Romeo goes to the releases page of the upstream repository. He clicks Draft a new release. On the new release page, he enters the release tag under Choose a tag (e.g., v24.10.1
) with main
as the target. He puts Malcolm v24.10.1 as the release title, and pastes the content of the markdown release notes he wrote into the Write input where it prompts him to Describe this release.

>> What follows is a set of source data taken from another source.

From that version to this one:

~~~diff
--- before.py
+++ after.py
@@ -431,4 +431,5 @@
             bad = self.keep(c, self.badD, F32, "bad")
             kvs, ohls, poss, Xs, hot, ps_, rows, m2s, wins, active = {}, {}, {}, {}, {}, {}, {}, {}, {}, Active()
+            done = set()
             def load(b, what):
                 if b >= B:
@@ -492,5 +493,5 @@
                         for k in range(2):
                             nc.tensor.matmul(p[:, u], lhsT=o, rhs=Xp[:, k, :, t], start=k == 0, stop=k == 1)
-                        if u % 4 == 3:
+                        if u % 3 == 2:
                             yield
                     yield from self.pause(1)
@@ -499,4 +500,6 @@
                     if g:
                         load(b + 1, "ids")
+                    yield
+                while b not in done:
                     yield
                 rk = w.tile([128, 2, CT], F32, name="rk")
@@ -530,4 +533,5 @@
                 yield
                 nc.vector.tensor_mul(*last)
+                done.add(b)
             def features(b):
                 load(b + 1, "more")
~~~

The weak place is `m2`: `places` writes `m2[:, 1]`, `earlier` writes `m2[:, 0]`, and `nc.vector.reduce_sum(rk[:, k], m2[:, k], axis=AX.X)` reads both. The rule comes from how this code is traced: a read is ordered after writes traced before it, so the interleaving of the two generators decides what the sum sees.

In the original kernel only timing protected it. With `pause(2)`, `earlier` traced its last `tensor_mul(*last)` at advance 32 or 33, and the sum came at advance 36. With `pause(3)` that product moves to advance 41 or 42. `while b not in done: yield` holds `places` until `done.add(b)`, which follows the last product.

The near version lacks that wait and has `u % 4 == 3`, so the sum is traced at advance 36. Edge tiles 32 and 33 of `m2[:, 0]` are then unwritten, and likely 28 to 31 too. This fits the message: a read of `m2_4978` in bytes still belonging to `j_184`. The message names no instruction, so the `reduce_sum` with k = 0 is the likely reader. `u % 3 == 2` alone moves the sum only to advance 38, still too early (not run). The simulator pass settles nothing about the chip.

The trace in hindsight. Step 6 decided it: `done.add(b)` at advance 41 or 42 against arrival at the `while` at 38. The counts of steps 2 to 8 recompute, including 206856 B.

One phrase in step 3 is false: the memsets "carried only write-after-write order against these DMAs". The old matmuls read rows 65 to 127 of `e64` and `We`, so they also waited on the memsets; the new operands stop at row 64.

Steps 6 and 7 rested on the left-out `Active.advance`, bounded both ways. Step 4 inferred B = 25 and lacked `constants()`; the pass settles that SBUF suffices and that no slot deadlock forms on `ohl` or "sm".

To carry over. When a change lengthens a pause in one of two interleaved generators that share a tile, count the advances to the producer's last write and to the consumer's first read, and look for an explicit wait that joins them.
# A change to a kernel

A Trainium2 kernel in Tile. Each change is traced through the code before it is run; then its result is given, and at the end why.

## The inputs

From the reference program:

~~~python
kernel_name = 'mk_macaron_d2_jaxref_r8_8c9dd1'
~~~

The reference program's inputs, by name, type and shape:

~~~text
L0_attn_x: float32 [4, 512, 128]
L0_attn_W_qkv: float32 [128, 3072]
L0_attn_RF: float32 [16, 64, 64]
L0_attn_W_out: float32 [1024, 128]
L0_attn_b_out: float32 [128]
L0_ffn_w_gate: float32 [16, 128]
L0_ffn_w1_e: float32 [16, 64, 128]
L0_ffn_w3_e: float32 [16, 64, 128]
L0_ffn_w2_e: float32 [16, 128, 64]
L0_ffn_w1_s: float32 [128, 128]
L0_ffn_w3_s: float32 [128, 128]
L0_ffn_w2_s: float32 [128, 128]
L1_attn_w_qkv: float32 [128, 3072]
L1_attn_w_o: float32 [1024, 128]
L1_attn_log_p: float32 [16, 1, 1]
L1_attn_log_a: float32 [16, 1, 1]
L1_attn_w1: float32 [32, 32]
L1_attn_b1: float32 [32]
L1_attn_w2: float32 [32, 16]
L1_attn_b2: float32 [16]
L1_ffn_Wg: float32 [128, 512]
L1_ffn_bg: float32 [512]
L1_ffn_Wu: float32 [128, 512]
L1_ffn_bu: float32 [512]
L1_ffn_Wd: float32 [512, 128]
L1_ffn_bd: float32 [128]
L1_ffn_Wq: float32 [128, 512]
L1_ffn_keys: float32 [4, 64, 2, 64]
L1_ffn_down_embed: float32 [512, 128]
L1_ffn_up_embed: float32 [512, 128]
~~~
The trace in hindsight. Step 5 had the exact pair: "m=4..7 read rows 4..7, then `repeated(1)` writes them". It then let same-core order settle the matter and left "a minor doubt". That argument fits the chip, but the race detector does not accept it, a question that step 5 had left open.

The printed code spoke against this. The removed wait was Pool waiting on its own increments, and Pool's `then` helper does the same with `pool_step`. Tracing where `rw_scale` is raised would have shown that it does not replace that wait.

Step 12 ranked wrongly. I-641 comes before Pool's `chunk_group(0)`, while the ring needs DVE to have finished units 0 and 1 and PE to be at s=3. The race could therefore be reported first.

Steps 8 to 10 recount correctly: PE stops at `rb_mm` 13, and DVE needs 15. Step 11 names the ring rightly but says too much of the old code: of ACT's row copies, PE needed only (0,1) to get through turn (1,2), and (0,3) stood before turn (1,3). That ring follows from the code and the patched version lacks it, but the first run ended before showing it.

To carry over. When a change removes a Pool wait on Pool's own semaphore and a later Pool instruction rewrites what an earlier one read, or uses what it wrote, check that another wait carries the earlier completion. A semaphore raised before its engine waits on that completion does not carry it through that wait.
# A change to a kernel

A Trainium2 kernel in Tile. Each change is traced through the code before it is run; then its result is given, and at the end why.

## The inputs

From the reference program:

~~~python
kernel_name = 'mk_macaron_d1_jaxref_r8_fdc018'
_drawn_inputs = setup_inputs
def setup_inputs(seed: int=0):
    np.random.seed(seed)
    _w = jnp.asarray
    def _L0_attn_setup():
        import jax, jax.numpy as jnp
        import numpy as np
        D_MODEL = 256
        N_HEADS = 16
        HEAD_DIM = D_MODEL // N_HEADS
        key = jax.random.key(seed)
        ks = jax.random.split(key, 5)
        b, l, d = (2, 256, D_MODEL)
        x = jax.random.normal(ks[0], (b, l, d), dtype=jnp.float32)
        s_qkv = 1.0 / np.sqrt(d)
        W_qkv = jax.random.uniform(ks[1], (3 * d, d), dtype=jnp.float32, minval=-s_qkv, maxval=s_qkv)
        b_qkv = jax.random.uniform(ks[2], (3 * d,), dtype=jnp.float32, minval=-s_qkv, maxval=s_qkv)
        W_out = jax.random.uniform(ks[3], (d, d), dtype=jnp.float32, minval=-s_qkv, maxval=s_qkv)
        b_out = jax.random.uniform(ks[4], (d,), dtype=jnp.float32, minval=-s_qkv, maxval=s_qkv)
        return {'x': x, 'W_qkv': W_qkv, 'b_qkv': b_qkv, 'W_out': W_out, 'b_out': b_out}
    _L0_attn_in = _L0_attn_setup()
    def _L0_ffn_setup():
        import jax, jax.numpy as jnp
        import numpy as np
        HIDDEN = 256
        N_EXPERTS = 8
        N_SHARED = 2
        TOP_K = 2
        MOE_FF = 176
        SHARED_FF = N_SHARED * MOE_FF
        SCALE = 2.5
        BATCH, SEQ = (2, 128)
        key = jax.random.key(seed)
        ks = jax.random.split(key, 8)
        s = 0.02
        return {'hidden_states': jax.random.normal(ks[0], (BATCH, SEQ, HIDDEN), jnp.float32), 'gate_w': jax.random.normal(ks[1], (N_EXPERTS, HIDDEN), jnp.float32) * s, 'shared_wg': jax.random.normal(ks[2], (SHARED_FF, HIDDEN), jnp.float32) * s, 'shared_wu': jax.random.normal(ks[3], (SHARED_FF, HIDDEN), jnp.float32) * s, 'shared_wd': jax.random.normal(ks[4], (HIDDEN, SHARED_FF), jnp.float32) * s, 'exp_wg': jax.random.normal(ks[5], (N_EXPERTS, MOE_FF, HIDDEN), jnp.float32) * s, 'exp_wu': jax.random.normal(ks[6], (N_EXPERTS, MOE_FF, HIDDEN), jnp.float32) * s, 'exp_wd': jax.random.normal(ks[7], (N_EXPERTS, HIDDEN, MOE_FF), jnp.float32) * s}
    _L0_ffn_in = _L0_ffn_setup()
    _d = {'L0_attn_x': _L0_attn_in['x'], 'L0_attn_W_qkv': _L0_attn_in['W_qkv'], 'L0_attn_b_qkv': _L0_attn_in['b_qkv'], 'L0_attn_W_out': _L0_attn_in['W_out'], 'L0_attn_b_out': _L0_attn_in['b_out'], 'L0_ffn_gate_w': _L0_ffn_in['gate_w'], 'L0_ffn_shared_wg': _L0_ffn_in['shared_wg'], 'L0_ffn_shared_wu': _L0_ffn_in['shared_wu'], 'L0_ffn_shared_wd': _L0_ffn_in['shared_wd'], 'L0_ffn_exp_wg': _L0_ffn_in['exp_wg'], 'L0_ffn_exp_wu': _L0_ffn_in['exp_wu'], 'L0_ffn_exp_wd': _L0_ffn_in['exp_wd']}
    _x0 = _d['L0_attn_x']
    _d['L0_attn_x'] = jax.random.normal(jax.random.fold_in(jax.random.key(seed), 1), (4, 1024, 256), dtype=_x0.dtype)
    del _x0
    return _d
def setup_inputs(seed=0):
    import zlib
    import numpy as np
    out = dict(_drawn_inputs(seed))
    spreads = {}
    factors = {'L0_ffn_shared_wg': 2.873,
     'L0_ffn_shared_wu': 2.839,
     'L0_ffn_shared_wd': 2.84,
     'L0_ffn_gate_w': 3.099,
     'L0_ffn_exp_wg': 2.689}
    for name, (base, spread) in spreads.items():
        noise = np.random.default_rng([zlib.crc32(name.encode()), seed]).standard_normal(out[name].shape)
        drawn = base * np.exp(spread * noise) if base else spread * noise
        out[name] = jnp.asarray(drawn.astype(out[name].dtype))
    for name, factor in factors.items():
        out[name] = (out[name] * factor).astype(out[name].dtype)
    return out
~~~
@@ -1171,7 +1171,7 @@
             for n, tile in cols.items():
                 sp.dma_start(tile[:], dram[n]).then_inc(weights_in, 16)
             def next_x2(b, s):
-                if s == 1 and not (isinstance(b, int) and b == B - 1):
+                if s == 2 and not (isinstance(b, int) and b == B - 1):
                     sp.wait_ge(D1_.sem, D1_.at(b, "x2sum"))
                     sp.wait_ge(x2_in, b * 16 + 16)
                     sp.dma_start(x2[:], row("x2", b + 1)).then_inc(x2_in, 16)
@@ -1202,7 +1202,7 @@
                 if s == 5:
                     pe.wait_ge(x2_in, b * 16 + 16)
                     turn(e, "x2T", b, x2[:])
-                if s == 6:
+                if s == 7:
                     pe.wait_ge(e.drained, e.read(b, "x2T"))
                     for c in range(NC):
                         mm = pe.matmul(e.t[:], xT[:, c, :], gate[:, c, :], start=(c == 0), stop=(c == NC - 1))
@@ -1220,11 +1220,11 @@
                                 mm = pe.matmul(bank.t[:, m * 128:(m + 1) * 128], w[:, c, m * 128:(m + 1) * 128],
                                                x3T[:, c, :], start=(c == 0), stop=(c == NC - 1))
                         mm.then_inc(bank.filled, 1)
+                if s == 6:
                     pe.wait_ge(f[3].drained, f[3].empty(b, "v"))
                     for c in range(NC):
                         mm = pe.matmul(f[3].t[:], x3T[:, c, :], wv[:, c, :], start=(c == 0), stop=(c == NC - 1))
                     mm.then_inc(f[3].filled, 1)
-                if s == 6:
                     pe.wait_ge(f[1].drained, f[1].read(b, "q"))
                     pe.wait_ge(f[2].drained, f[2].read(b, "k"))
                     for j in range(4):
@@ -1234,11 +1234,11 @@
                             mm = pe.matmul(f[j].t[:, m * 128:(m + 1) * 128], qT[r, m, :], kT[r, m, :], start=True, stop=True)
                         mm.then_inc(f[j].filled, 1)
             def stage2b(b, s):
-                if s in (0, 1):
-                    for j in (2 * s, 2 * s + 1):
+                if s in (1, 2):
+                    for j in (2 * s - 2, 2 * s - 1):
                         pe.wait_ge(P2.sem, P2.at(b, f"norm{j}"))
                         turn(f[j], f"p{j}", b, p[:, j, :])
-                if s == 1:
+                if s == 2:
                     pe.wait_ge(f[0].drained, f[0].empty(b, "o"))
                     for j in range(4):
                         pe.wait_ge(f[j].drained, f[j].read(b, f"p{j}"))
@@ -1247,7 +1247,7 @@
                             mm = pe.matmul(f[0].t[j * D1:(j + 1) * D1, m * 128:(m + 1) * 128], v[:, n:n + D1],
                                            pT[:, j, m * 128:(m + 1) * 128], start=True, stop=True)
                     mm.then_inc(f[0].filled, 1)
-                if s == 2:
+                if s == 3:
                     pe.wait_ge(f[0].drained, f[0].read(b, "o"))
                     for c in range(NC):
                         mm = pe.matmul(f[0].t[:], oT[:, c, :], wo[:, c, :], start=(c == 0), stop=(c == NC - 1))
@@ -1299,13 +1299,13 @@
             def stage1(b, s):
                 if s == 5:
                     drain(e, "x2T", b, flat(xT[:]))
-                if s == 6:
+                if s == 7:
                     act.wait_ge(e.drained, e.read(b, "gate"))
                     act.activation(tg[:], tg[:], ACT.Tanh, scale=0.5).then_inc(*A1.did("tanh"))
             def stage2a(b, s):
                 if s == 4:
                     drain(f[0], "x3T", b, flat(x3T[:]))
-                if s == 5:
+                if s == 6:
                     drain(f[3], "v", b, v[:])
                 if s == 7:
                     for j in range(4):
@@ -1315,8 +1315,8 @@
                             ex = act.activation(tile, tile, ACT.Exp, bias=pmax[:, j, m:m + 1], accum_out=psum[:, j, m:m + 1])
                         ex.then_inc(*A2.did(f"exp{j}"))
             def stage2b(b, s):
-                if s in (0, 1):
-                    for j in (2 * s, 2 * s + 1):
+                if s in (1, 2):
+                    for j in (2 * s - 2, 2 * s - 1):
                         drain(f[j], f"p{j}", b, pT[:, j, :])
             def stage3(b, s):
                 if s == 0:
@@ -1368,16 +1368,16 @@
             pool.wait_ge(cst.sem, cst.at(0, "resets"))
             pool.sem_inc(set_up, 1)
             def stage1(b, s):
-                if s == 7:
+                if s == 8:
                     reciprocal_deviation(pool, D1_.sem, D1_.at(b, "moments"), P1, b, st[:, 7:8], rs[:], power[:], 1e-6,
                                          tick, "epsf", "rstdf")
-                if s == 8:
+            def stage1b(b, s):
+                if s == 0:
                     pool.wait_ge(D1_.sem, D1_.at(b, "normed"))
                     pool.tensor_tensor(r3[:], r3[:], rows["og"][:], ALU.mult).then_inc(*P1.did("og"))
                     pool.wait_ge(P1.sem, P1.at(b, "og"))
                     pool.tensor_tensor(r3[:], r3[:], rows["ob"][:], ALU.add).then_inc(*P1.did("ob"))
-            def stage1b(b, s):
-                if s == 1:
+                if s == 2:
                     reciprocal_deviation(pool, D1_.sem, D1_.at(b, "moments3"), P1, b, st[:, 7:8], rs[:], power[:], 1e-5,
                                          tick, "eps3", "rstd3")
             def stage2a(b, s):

Romeo attaches the asset files from the previous step where it says “↓ Attach binaries by dropping them here or selecting them.” He ensures that Set as the latest release is checked.
After reviewing the contents of this page, Romeo pushes the green Publish release button, making this the latest official Malcolm release.
Finally, Romeo navigates back to the GitHub project and changes the status of each issue under the now-released milestone from Done to Released. He then navigates to the milestones page on GitHub and clicks Close for that milestone.